======== Records ========

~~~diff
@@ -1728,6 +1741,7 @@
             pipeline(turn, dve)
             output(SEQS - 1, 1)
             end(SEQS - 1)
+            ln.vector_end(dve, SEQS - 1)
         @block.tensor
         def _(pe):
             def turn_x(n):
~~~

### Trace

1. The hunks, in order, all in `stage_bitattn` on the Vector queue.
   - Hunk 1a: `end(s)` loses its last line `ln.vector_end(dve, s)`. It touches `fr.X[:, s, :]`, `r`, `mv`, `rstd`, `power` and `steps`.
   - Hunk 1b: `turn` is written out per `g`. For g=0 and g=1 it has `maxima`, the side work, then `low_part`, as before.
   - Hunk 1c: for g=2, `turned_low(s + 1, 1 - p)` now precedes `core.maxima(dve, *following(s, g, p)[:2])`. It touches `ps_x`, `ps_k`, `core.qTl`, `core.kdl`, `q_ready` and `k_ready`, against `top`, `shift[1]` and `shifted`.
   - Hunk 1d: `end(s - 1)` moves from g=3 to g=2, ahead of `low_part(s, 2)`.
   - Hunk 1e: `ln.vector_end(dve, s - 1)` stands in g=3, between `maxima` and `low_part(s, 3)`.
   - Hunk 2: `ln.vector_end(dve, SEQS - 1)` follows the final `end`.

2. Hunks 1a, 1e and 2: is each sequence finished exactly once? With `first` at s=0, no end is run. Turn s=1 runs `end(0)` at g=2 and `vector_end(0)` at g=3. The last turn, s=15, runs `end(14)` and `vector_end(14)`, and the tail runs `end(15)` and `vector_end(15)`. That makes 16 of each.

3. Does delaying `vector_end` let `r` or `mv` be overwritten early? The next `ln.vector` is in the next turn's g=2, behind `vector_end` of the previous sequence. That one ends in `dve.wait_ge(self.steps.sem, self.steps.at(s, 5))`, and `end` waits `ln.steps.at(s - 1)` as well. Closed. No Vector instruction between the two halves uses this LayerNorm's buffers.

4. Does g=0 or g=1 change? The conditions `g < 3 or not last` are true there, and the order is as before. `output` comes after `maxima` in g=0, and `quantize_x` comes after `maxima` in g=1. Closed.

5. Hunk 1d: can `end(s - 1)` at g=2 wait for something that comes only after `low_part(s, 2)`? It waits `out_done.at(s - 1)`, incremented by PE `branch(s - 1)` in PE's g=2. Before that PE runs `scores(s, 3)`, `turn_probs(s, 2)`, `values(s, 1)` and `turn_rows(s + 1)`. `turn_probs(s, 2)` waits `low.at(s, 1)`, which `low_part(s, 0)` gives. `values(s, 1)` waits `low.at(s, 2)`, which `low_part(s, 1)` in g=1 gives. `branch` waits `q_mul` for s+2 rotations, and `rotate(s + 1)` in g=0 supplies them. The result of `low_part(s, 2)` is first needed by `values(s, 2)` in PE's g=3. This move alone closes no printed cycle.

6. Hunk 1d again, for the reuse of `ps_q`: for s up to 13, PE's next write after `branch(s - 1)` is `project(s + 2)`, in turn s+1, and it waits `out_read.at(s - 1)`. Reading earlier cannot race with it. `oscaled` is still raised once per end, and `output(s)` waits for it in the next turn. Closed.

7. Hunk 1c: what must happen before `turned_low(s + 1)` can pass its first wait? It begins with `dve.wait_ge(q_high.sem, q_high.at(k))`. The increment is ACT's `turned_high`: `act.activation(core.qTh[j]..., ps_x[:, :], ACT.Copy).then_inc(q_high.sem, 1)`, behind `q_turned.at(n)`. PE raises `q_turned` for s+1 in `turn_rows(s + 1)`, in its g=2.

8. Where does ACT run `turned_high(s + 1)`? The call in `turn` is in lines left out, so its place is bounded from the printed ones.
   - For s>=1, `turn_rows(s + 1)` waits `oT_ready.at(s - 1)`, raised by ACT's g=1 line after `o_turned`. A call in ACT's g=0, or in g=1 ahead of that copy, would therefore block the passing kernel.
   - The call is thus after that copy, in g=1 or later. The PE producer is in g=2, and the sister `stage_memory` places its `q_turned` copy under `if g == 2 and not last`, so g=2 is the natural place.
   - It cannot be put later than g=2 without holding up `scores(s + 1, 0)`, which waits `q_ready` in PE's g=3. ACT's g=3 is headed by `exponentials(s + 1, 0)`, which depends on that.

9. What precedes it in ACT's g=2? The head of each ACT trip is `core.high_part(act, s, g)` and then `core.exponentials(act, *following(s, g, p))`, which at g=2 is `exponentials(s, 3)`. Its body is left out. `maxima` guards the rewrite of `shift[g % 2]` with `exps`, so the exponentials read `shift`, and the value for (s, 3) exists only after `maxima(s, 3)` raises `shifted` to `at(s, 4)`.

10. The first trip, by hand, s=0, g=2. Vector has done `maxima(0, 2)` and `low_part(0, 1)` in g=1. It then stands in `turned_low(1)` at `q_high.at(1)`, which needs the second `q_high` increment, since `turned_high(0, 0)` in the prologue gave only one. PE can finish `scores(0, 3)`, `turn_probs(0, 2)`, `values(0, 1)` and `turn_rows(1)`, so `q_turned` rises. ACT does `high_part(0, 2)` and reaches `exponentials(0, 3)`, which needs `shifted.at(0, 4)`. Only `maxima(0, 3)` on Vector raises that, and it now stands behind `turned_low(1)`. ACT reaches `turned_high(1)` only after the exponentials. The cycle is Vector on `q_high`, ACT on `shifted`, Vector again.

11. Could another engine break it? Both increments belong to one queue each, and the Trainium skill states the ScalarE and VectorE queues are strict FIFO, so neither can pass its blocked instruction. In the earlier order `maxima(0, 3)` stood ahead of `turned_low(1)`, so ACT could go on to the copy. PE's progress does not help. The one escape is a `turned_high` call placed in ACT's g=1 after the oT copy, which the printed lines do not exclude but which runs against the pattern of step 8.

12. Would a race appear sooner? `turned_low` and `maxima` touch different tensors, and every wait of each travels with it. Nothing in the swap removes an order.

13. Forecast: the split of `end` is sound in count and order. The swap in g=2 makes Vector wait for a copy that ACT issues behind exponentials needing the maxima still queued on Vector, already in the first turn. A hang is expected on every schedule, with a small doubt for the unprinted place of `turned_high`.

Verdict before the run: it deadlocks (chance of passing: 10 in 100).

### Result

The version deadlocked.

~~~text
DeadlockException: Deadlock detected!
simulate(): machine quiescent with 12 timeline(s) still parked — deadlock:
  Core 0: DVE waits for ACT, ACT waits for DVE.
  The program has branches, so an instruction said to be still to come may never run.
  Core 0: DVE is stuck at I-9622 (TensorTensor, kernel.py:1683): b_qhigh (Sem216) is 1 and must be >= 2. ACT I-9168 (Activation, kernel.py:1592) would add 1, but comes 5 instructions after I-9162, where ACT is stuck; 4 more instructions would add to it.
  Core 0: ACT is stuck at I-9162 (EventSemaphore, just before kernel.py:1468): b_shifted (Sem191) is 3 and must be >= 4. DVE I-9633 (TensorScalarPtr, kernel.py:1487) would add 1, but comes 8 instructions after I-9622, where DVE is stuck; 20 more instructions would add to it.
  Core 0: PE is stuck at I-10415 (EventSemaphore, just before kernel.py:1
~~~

========

Instructions to follow: Set down, exactly as they stand above, the lines starting with the line with "loses its last" and going on through the line with "is written out", and no others.

Exercise output:
   - Hunk 1a: `end(s)` loses its last line `ln.vector_end(dve, s)`. It touches `fr.X[:, s, :]`, `r`, `mv`, `rstd`, `power` and `steps`.
   - Hunk 1b: `turn` is written out per `g`. For g=0 and g=1 it has `maxima`, the side work, then `low_part`, as before.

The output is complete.